Polsko-hiszpański korowód, na którego czele powiewał sztandar parafii San Germán de Constatntinopola (św. Germana z Konstantynopola) z Madrytu, przeszedł ulicami wrocławskiego Strachocina.
Wyruszył sprzed kościoła pw. NMP Bolesnej zaraz po Mszy św., której przewodniczył ks. Enrique. - Znaliśmy opowieści o polskiej gościnności, ale słyszeć o niej to nie to samo, co przeżyć ją na własnej skórze - mówił. Dodał, że do tej pory w swoim życiu trzy razy zdarzyło mu się płakać przy żegnaniu się z kimś. Za każdym razem było to w Polsce. - Jestem pewien, że Bóg patrzy na nas i jest szczęśliwy, widząc, że jesteśmy zjednoczeni jak bracia i siostry.
- Widzieliśmy w waszych domach obecność Boga. To, co dostrzegliśmy, nie było udawane, zaaranżowane tylko na nasz przyjazd. Widzimy, że po prostu tacy jesteście - twierdził ks. Miguel.

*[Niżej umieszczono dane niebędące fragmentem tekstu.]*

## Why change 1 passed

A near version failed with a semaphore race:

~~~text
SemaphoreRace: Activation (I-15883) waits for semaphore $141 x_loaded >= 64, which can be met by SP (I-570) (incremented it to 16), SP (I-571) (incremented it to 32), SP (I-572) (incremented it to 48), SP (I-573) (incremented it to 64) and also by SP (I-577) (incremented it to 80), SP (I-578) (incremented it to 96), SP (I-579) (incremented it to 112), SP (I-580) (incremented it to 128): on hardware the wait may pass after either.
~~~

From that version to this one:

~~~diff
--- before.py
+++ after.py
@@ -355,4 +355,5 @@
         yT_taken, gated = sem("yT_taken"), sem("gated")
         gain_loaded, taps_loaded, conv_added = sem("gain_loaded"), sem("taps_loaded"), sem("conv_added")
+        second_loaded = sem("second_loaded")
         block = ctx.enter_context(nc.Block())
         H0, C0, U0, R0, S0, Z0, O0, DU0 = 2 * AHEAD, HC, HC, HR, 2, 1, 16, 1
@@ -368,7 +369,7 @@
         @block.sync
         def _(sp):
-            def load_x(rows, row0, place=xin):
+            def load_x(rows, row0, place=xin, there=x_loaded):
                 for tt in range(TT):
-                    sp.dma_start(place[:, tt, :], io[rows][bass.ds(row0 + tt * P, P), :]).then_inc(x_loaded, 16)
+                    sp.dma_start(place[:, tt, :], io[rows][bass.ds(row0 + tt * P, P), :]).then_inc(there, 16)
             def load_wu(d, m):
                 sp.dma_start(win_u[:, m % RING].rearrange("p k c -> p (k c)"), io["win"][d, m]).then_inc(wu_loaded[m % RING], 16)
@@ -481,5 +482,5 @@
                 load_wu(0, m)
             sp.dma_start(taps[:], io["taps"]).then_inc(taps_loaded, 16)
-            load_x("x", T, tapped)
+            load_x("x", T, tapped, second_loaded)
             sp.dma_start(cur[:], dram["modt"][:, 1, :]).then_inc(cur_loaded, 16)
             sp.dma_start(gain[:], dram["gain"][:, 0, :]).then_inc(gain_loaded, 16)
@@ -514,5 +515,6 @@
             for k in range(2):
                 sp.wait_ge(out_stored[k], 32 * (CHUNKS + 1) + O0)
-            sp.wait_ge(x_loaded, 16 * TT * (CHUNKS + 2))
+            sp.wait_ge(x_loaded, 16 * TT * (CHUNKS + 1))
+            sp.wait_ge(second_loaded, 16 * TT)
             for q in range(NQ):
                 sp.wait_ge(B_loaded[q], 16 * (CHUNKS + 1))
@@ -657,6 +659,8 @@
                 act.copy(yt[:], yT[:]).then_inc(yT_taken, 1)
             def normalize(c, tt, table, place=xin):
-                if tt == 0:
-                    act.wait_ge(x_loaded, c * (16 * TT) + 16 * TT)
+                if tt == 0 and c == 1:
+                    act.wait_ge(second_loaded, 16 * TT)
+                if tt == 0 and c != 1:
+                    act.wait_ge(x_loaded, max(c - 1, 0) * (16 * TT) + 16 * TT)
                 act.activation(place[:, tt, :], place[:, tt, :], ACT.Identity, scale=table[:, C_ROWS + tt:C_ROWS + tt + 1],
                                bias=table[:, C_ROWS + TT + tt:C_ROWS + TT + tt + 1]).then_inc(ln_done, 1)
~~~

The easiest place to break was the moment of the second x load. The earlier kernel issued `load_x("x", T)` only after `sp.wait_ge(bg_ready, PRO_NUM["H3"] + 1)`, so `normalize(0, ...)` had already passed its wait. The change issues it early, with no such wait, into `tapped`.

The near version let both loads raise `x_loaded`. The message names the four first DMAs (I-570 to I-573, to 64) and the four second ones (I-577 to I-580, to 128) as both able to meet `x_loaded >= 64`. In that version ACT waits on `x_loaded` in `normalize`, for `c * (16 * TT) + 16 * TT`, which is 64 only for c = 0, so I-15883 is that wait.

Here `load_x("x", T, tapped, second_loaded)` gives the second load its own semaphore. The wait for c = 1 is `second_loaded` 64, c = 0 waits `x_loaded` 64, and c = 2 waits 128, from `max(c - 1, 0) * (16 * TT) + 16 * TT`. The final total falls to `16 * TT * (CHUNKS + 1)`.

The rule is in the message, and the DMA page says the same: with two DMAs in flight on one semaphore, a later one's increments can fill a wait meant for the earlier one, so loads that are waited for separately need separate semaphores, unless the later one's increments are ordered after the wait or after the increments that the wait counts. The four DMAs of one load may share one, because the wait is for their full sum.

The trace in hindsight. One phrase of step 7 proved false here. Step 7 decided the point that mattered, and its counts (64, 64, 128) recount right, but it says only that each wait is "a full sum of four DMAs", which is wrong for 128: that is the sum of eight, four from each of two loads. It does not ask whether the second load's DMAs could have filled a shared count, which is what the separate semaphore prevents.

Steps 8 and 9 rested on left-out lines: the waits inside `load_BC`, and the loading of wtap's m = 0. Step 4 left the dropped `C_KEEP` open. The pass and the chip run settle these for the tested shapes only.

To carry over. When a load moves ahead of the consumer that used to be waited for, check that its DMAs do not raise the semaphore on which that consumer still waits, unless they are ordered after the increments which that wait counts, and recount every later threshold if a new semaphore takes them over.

Tłumaczył, że jako pielgrzymi czują w Polsce szczególne „prowadzenie” ze strony Maryi Jasnogórskiej oraz św. Jana Pawła II.

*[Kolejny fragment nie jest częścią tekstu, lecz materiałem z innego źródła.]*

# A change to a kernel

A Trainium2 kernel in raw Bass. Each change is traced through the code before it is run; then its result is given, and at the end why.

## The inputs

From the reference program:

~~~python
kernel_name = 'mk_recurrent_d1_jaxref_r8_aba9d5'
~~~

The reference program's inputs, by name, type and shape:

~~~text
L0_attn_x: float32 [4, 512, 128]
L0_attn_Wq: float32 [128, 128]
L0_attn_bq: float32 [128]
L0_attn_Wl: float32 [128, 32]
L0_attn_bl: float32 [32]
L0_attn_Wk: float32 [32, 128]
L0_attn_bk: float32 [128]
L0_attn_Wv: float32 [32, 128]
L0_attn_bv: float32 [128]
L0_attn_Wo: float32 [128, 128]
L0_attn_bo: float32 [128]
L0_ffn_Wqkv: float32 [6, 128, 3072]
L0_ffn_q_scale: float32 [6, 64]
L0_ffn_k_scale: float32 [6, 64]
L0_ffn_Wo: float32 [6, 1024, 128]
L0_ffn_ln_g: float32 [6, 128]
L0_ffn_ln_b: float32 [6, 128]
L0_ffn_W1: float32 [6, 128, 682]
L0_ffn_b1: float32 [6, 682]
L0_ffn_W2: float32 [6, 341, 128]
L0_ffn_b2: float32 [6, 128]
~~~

Hiszpanie, którzy gościli na Strachocinie, a także w pobliskim Kamieńcu Wrocławskim i okolicach, pochodzili z dwóch madryckich parafii - św. Michała Archanioła oraz św. Germana z Konstantynopola. Na pożegnanie razem ze swoimi gospodarzami uczestniczyli w parafialnej Mszy św., po czym wszyscy razem w barwnym korowodzie, przy dźwiękach hiszpańskich pieśni, udali się do pobliskiego parku. Hiszpanie poprowadzili tu modlitwę uwielbienia, śpiewali i tańczyli, a Polacy raczyli ich przysmakami z grilla oraz ciastami. Goście otrzymali pamiątki wykonane przez uczestników pobliskiego Warsztatu Terapii Zajęciowej "Wspólnota" Fundacji im. Brata Alberta. Sami wcześniej również obdarowali drobnymi upominkami polskich przyjaciół, m.in. proboszcza, ks. Wojciecha Jaśkiewicza, i parafialną koordynatorkę ŚDM, Kasię Dębową. Na rzecz parafialnego kościoła ofiarowali piękny krucyfiks.
- Co mi pozostało po ich obecności w naszej parafii? Doświadczenie radości. Takiej, która jest darem Boga. Doświadczenie spotkania z człowiekiem, który, mimo bariery językowej, staje ci się bliski dosłownie po kilku wypowiedzianych słowach - mówi Mariola Knoblauch, wspominając rozmowy (trochę po angielsku, trochę na migi) z hiszpańskimi dziewczętami Desirą i Tintią. - Bardzo dużo wiedziały o Jasnej Górze, o św. Janie Pawle II, o św. Faustynie. Rozmawialiśmy też m.in. o św. Maksymilianie M. Kolbem. One z kolei opowiadały o ważnym dla nich sanktuarium w Covadonga. Pokazywały nam czczony tam wizerunek Maryi z Dzieciątkiem na ręku. Chciałabym poznać to miejsce.
Gospodarzom już zaczyna doskwierać tęsknota. Czy jeszcze kiedyś się spotkamy?